Category: Uncategorized

Back to school!

My days in the writing cave for the current novel-in-progress are nearly ended; the last page is in sight, hallelujah, and I still have a week left in the month to contemplate how best to make the reader think the house in my story is the ghost in my story. Ponder that if you will.

But today, before I head back into the labyrinth, I must confess that with all this talk of “going back to school” I am strangely yearning to yes, drop everything, buy some new notebooks, leave my house and most of my belongings and responsibilities, grab my favorite roommate, and head to a campus where you simply live and eat and breathe learning and no one expects you to do anything else.
Is that the ideal existence or what? Forget that at the end of those four years of didactic bliss you will have to start paying for the experience. Let’s not spoil the dream by throwing THAT into the equation. We’re dreaming here. And that is free.
Just imagine it. You take only what you can fit into the backseat of your car. That means only your favorite things. Your favorite jeans. Your favorite PJs. Favorite cup. Favorite books. Favorite photos. You drive to a campus that sent you a letter inviting you to come. You set up residence with your roommate. You place your favorite things around the tiny space that is your only bit of the life you left. And then you begin the new life on your feet. You don’t drive to class. You walk there. Your new, freshly minimal life is a life of travel on your feet. You carry a book bag and nothing else. You sit for hours in rooms whose only purpose is to shelter a gathering of learners. You absorb, ponder, question, dissect, digest; sometimes quietly in the classroom chair, sometimes around a library table with others just like you, sometimes at the campus coffee shop where every table sports an open taptop, piles of books and cups of coffee half-drunk.
You make lifelong friends.
You learn to love again simple foods like peanut butter sandwiches and bananas.
You don’t have to worry about the alternator going out or the water heater or the dishwasher.
You don’t have to clean out a fridge that is taller than you and deeper than the reach of your arm.
You don’t have to walk a dog or clean up its hair on the stairs or scoop its poop in your backyard.
You don’t have to water the grass or prune the rose bushes.
You don’t have to punch a time clock or produce for the Man or make the sale or climb the ladder.
Your existence is simply defined: You listen, learn, read, write, discuss.
Back to school? Yes, sign me up. I have my roommate and I think our parents could drop us off. They might actually want to join us . . . Of course they would.
It would be divine.
Listen. Learn. Read. Write. Discuss.
Bring it on . . .
. . . please

Emerging from the Cave . . .

I am in the dark netherworld of the last 22,000 words of a book due to my editor at the end of the August, which I hope is a grand enough excuse for not feeding my blog child. I will emerge again next Monday, hopefully 10,000 words closer to my finish line. So until then, no long, pithy blog posts. Actually, you won’t even get one next Monday, either. It’s looking more like September.

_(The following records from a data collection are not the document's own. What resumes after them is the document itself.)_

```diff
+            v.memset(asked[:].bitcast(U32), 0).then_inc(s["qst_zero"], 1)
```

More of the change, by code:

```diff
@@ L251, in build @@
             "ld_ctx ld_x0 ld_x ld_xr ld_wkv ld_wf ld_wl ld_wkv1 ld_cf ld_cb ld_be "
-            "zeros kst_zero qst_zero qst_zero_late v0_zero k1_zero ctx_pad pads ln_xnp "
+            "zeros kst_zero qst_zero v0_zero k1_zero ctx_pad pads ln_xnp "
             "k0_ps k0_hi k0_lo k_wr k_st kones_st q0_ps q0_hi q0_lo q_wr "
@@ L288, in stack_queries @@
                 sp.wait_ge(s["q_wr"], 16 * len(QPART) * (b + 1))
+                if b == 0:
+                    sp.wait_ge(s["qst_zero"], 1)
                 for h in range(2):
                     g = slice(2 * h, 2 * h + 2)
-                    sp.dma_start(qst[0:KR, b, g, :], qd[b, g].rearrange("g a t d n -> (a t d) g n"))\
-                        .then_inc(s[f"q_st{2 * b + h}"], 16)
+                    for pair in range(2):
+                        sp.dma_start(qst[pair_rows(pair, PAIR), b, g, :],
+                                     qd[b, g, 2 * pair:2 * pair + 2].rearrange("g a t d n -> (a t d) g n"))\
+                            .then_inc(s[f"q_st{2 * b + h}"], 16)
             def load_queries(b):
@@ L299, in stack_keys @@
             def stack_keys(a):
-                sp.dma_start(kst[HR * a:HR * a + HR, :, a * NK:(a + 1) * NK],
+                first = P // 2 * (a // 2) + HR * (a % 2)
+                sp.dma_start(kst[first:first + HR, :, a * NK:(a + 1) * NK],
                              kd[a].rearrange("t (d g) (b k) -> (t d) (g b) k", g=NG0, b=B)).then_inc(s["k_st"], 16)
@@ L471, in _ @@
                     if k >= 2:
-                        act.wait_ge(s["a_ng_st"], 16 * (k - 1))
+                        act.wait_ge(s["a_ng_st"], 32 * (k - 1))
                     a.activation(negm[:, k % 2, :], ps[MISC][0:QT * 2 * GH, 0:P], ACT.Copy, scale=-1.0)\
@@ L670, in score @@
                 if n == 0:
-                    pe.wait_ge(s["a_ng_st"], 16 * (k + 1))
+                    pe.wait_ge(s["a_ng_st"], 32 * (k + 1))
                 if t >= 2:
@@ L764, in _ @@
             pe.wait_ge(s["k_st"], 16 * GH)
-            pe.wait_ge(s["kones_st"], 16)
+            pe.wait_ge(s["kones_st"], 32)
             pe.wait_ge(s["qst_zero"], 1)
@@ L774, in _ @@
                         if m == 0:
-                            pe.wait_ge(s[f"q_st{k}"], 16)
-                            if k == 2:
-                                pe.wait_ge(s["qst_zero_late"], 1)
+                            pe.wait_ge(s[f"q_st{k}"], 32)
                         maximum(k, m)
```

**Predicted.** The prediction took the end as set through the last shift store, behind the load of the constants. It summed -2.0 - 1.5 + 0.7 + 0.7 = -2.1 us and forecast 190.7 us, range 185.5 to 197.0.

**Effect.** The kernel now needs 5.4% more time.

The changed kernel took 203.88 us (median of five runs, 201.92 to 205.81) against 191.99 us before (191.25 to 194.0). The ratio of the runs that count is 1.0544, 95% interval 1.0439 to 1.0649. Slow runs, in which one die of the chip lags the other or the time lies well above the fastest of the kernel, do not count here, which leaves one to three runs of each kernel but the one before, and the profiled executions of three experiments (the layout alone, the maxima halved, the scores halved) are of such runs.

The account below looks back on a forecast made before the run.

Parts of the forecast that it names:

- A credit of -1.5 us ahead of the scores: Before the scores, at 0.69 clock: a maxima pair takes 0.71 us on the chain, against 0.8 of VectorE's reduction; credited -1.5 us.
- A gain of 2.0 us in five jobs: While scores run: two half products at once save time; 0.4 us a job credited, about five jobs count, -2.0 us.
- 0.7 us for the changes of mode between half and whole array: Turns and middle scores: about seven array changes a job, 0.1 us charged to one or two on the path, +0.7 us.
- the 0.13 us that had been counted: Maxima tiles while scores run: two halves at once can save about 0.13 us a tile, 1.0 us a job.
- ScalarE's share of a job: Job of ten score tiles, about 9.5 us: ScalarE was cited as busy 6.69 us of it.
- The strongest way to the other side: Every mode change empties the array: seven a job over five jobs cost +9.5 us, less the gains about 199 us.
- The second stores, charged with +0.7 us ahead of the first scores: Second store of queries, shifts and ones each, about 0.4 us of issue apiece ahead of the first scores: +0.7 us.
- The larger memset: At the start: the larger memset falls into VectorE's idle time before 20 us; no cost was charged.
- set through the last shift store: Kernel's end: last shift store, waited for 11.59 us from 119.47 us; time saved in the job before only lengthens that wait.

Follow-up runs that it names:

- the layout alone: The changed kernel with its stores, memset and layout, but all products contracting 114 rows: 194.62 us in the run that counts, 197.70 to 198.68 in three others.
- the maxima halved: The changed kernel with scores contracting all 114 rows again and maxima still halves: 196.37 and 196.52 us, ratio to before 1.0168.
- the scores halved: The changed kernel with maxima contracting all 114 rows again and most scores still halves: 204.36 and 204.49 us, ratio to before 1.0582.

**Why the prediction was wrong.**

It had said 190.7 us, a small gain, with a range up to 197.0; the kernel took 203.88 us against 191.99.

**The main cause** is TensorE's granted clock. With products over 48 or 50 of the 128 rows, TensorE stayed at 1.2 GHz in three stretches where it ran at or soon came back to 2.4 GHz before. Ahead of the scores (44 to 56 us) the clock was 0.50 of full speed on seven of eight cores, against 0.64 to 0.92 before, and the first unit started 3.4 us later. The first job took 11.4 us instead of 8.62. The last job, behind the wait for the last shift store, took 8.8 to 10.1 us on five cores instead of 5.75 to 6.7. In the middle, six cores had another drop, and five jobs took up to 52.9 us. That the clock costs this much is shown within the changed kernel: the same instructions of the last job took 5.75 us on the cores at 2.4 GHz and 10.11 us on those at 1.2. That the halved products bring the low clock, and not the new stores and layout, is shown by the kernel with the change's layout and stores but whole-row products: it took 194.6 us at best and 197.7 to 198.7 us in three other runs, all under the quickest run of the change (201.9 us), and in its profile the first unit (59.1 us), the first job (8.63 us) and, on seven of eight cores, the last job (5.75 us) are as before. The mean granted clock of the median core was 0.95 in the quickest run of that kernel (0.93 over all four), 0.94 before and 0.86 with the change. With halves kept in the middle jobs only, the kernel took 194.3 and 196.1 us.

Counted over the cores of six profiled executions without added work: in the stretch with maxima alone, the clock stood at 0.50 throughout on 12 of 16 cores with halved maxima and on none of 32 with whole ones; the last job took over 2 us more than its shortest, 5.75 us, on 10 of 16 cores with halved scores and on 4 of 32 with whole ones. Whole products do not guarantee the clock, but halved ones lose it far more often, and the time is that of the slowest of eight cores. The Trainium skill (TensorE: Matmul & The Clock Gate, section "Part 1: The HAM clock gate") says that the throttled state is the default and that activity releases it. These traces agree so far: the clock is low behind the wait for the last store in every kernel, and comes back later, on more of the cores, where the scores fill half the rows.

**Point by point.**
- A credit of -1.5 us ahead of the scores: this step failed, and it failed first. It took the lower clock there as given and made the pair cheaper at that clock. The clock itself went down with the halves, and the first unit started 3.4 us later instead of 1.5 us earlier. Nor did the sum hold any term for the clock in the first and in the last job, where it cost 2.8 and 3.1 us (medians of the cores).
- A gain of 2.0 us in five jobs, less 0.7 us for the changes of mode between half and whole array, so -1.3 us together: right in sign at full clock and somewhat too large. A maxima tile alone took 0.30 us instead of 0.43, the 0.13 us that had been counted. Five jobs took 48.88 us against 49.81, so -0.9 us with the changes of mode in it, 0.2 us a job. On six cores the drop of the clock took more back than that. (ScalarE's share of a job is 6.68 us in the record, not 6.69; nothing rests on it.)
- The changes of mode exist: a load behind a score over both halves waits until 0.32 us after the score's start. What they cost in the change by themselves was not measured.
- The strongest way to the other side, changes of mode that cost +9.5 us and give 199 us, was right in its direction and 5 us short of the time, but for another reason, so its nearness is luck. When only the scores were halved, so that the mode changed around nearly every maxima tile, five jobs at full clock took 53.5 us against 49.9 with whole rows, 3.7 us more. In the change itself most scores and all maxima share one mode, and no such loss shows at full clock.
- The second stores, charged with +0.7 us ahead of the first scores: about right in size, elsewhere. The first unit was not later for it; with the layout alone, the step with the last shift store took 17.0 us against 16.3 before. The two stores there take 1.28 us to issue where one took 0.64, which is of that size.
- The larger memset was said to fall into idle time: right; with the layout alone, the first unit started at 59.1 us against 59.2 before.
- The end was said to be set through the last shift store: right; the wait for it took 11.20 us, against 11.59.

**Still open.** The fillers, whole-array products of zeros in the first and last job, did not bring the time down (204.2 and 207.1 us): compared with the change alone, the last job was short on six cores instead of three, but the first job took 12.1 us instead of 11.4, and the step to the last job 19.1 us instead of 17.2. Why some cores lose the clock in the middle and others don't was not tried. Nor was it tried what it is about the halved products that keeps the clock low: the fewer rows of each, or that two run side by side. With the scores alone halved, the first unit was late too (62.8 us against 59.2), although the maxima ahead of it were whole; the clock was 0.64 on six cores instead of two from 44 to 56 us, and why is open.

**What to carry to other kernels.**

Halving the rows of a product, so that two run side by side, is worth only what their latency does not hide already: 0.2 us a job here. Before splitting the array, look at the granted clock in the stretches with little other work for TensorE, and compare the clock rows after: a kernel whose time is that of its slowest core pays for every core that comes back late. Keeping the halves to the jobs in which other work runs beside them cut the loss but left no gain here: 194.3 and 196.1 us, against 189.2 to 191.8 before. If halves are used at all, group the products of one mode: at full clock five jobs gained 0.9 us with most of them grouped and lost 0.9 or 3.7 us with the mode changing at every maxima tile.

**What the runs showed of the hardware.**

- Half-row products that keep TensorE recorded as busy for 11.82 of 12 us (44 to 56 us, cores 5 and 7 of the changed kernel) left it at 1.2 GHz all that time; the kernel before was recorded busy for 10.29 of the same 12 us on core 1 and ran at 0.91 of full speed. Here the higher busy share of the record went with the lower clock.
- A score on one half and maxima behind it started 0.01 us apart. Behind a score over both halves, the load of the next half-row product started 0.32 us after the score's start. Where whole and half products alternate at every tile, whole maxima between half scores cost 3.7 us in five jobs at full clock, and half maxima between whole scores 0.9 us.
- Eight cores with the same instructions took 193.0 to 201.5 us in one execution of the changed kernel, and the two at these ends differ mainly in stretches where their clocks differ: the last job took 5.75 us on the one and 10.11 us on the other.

An no loose button-sewing or tortilla soup making or assistance with cleaning out your closet. Come back after Labor Day and we’ll talk.

In the meantime, do read my friend Lisa McKay’s blog today. She and her husband just moved to Laos and her blog posts are divine.

I have a an understandable awe for novelists who can craft a great story so densely it covers 500 pages or more of text. I find that feat quite remarkable and am pretty sure I lack the the wherewithal to pull it off myself. I am always a little worried when I am writing a book that I will find myself writing “The End” twenty-thousand words before I am supposed to. Brief is good but so is inclusive. Brief and incomplete is bad just as comprehensive but unmanageable is bad. I think something in the middle is what we like best. I admit I get kind of snarky when a good book ends too soon.

Elizabeth Kostova’s The Swan Thieves is a tome of respectable proportions and I must say, despite its heft, I couldn’t wait to crack it open each night before bed, even at the risk of it falling into my face as sleep pursued me and giving me a shiner.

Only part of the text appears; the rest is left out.